- Occupations: Comedy writer, producer, podcast co-host
- Awards: Daytime Emmy Award

= Frank Santopadre =

American comedy writer and producer

Frank Santopadre is an American Emmy-winning comedy writer and producer for television, radio, and live events, currently working as a staff writer on ABC's The View. From 2014 until 2022, he served as the co-producer and co-host of Gilbert Gottfried's Amazing Colossal Podcast.

==Career==
Santopadre has provided comedy material for TV series and specials for over 30 years, including The 15th Annual Kennedy Center Mark Twain American Prize for Humor, Ellen DeGeneres, Lewis Black & Friends: Let Freedom Laugh, The Joy Behar Show, and The Comedy Central Roast of Pamela Anderson and Roseanne Barr. He received a Daytime Emmy Award for Outstanding Informative Talk Show as a producer of The View having also been nominated three times prior.
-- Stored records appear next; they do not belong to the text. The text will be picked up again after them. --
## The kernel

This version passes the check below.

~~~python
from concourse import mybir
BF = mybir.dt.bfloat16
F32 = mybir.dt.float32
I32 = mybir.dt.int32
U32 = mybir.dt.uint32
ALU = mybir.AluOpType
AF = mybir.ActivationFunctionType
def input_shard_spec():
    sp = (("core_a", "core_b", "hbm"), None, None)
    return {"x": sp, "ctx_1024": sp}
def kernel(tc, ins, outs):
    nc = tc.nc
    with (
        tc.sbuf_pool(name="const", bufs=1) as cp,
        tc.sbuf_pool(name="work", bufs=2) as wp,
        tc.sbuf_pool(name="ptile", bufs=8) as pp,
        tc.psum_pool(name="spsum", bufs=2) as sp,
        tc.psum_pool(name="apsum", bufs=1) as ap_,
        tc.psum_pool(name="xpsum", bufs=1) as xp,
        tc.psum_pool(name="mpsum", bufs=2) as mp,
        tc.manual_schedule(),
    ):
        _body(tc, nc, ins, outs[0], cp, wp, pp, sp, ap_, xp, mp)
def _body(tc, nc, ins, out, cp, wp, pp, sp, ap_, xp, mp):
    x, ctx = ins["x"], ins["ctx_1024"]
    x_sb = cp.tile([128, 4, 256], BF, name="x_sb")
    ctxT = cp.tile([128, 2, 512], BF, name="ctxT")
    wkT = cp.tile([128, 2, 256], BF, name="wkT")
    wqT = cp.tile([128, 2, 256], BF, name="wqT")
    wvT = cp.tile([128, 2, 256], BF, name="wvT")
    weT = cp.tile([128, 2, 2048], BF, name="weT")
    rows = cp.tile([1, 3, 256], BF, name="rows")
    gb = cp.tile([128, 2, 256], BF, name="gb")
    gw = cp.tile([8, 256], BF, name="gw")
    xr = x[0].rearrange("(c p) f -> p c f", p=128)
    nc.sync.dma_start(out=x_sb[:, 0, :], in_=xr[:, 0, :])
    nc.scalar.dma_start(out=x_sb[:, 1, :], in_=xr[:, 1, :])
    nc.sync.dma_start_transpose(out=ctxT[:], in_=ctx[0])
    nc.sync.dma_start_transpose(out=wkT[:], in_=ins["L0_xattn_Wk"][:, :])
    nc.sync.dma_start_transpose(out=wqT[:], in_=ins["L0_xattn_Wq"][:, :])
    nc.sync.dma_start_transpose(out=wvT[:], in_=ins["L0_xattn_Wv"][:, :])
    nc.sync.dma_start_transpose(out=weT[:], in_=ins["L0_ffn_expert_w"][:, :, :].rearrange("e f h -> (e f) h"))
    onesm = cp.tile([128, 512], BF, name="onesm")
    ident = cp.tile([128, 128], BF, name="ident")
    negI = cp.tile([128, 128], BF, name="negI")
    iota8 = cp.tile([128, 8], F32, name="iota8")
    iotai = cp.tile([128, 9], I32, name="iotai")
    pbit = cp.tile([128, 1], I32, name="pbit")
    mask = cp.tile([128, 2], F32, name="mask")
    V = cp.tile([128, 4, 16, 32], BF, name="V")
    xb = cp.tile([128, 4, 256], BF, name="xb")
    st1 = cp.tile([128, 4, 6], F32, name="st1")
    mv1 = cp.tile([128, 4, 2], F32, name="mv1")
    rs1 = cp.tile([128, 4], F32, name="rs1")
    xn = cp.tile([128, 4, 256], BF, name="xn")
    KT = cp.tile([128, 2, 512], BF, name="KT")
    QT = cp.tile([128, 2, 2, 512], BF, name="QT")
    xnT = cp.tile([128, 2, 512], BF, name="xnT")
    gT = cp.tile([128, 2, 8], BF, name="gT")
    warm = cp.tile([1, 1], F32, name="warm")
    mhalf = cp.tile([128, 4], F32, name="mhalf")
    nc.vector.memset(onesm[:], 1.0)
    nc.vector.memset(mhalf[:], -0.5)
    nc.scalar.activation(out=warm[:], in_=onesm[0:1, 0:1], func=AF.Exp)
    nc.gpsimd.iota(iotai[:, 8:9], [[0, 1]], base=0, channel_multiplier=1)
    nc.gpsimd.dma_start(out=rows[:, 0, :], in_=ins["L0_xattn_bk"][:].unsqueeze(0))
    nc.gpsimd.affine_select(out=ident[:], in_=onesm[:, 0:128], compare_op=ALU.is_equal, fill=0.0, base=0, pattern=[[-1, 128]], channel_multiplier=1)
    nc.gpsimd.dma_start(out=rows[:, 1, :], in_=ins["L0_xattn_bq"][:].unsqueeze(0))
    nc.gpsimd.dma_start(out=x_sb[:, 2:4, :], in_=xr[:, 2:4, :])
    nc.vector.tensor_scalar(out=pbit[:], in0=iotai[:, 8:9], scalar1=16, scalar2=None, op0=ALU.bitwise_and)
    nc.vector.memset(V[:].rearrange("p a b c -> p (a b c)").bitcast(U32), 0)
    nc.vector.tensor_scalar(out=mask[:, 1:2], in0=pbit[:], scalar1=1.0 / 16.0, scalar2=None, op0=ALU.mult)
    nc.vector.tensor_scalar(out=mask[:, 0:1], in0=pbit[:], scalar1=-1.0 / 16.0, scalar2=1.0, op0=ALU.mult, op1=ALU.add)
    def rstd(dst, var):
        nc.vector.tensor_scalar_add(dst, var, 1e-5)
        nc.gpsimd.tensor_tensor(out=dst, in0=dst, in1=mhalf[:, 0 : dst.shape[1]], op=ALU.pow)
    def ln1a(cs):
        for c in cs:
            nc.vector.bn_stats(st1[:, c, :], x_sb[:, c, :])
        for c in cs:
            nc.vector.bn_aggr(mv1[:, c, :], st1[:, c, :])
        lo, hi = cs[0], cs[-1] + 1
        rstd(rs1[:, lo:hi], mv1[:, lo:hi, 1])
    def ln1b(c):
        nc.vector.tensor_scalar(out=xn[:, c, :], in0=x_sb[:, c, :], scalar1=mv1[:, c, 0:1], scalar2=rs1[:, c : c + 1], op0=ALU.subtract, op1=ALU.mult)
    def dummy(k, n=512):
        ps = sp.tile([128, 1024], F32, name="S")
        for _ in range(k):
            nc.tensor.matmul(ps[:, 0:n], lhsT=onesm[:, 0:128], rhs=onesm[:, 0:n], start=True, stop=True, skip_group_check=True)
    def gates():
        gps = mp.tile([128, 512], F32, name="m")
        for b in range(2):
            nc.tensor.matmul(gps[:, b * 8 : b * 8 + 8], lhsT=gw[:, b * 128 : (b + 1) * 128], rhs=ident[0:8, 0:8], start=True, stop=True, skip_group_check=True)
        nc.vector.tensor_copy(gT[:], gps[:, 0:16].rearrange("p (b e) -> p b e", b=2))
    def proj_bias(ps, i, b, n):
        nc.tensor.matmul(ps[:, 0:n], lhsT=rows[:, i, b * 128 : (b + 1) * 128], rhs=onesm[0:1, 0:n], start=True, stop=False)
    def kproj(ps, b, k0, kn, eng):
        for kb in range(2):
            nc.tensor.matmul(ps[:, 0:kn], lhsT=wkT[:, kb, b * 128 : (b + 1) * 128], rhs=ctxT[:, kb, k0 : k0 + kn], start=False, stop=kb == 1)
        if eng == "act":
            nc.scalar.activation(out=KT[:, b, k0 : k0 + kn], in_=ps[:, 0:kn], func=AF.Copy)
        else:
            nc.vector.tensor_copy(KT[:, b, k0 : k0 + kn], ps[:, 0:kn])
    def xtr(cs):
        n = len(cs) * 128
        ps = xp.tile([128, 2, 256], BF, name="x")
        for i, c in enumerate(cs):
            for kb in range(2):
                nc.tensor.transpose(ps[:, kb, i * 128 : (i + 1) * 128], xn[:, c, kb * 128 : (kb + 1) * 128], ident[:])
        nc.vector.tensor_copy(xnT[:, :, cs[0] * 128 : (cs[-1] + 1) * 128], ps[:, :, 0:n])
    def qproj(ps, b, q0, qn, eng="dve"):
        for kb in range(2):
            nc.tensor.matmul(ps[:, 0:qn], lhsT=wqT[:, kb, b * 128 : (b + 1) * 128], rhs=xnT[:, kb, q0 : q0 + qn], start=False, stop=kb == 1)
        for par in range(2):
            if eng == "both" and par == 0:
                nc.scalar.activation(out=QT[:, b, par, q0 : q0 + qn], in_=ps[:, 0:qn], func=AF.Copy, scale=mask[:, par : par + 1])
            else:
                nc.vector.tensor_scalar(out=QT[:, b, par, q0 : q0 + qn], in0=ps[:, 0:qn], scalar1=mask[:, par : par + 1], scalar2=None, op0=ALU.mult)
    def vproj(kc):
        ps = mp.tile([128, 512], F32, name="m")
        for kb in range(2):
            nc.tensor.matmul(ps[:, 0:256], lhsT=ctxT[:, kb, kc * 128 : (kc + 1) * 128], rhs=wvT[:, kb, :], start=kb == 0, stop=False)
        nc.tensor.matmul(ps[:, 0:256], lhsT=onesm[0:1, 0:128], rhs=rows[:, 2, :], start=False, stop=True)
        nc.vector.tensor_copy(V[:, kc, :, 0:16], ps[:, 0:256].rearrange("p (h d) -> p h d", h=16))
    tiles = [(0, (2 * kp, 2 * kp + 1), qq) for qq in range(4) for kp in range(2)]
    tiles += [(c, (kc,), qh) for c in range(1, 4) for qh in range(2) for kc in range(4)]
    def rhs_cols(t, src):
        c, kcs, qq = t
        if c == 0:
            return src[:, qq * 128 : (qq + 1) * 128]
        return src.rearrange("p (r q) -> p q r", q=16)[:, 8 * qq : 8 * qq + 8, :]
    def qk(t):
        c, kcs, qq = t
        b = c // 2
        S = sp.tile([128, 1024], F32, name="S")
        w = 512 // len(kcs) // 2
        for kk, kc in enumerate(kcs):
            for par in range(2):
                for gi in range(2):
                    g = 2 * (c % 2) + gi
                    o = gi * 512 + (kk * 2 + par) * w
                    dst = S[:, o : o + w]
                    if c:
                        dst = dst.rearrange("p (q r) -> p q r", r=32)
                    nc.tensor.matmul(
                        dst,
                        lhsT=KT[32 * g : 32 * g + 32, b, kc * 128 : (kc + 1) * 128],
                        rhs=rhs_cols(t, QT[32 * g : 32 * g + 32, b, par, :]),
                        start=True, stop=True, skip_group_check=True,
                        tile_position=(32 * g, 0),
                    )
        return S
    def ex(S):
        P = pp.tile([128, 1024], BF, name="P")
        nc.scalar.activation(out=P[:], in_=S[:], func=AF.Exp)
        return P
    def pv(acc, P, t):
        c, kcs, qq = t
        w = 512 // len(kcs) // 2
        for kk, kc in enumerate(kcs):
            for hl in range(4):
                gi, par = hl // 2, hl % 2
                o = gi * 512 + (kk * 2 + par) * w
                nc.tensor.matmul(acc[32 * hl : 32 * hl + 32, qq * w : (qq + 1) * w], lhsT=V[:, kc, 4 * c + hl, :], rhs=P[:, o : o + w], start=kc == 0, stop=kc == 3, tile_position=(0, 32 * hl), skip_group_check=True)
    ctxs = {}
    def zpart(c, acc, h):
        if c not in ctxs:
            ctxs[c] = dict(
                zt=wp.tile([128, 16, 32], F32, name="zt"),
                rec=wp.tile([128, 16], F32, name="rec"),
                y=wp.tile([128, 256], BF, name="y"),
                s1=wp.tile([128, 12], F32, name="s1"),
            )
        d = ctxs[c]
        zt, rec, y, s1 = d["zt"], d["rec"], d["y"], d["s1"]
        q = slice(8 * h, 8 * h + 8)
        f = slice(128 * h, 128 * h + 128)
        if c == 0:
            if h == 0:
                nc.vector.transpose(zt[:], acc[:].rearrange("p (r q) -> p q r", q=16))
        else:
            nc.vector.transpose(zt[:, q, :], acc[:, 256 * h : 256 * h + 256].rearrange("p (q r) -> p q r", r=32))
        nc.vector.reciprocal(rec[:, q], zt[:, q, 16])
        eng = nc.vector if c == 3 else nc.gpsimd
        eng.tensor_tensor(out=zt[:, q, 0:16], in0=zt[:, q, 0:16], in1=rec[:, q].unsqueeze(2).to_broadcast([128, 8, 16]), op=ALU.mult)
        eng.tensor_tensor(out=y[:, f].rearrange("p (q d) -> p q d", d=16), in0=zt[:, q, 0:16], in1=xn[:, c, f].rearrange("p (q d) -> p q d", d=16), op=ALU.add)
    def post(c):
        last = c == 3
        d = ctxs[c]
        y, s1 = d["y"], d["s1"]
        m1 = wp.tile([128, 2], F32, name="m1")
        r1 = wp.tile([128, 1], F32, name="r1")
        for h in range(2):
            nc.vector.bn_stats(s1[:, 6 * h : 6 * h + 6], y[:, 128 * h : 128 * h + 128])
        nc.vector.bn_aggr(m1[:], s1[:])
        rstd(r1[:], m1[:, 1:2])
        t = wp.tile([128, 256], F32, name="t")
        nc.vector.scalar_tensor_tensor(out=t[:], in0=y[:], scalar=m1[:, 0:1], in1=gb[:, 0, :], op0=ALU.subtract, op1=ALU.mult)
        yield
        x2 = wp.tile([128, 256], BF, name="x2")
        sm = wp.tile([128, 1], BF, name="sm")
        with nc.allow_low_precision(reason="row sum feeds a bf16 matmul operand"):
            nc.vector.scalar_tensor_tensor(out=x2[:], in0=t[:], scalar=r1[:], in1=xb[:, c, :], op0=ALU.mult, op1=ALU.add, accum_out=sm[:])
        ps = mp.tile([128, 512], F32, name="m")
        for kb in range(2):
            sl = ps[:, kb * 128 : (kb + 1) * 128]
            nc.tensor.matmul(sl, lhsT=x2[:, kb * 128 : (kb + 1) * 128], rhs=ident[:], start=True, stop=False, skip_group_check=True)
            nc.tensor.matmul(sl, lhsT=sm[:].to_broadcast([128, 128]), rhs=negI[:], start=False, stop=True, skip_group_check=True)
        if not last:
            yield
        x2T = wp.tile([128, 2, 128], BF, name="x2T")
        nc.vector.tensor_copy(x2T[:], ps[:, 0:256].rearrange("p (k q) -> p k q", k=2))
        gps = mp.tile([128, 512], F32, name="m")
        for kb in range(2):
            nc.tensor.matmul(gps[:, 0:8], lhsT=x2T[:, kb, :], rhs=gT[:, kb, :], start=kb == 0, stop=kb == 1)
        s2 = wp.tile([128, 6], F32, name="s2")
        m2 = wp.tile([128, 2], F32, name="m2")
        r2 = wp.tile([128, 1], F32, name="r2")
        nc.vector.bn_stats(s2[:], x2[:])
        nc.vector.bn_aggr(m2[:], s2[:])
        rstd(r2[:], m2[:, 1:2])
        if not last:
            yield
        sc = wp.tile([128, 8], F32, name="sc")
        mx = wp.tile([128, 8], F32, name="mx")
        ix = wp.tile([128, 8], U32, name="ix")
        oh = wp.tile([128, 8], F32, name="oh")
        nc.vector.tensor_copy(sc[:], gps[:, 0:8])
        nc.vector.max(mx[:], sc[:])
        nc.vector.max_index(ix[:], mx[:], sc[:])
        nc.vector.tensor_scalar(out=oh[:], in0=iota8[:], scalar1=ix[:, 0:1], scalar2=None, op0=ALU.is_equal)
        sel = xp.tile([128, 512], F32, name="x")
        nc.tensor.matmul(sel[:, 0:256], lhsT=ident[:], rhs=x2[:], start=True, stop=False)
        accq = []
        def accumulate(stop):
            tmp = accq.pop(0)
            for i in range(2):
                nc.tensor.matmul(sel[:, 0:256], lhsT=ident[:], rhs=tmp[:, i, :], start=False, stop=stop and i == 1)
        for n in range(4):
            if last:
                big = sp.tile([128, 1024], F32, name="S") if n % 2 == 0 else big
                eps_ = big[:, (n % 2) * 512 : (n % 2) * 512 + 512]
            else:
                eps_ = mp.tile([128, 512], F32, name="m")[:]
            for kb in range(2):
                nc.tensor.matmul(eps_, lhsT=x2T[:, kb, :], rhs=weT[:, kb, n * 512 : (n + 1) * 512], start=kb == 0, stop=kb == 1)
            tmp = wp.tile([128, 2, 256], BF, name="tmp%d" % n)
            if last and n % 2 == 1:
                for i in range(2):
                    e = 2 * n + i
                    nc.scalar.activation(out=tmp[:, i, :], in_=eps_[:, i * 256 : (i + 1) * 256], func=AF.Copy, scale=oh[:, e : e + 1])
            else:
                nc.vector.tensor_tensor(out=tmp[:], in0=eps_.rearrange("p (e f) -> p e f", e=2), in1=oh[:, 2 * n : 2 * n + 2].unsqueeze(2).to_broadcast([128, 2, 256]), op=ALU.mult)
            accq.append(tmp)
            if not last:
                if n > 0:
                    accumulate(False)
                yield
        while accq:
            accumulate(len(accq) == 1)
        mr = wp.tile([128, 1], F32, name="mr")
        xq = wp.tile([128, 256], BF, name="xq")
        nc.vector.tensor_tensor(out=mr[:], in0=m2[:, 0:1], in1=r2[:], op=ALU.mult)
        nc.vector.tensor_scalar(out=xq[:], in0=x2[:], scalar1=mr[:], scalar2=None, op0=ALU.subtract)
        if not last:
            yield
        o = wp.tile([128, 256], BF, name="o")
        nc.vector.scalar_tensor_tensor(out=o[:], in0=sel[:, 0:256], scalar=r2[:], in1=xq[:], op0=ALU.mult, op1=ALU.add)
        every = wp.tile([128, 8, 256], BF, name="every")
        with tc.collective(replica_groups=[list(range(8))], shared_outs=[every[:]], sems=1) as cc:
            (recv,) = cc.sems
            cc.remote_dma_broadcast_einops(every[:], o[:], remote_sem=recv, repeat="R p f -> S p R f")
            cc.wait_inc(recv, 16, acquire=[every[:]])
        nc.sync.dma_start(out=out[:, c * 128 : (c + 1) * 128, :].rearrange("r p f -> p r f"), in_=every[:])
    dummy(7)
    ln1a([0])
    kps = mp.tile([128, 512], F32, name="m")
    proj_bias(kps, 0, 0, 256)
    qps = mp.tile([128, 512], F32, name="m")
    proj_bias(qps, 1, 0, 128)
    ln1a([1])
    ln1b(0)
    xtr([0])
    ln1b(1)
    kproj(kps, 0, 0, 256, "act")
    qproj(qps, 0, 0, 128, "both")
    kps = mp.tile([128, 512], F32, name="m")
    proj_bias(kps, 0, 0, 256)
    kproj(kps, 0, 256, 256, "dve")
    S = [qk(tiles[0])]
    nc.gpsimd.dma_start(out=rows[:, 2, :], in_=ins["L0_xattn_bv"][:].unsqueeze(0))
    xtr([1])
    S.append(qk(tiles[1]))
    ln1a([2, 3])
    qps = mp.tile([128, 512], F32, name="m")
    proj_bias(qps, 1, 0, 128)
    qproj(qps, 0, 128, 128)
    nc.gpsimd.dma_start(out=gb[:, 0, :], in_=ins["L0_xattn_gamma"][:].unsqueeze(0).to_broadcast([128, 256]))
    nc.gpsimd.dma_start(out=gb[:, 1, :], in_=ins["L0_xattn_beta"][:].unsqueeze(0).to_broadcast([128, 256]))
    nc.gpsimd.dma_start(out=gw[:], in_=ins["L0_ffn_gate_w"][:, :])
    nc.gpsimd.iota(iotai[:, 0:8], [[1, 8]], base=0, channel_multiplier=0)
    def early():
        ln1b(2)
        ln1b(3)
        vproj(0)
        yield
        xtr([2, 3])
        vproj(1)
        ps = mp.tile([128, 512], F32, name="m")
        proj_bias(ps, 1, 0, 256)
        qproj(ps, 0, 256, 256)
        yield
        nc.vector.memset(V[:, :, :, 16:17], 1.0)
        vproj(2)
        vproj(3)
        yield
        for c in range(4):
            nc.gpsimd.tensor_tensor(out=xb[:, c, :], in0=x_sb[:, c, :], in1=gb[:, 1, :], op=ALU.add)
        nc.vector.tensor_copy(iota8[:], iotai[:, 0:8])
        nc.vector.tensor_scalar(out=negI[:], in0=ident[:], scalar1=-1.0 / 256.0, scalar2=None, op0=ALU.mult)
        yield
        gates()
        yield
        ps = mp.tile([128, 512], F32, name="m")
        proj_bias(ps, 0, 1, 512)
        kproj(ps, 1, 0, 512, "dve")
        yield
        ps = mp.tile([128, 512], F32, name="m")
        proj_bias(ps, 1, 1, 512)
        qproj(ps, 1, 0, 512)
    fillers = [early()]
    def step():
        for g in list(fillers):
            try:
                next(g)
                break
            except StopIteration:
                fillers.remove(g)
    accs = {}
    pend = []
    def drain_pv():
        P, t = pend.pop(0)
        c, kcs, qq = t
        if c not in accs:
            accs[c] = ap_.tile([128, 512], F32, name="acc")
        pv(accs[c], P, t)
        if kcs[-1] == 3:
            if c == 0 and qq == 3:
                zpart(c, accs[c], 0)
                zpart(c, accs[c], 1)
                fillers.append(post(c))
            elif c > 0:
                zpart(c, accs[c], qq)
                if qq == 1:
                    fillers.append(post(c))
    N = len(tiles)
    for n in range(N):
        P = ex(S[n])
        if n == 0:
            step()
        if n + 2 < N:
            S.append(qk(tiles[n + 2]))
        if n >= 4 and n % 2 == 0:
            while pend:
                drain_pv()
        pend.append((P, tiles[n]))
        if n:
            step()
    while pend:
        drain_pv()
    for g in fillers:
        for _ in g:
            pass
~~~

From 2014 to 2022, Santopadre was the co-producer and co-host of the weekly podcast Gilbert Gottfried's Amazing Colossal Podcast, as well as an offshoot Gilbert & Frank's Amazing Colossal Obsessions. The show, co-hosted by Gilbert Gottfried, featured hour-long interviews with show business icons, including Alan Arkin, Dick Van Dyke, Bruce Dern, and Carl Reiner. It was also named Best Podcast of 2015 by the Village Voice.

In 2025, Santopadre started a new podcast titled Fun for All Ages.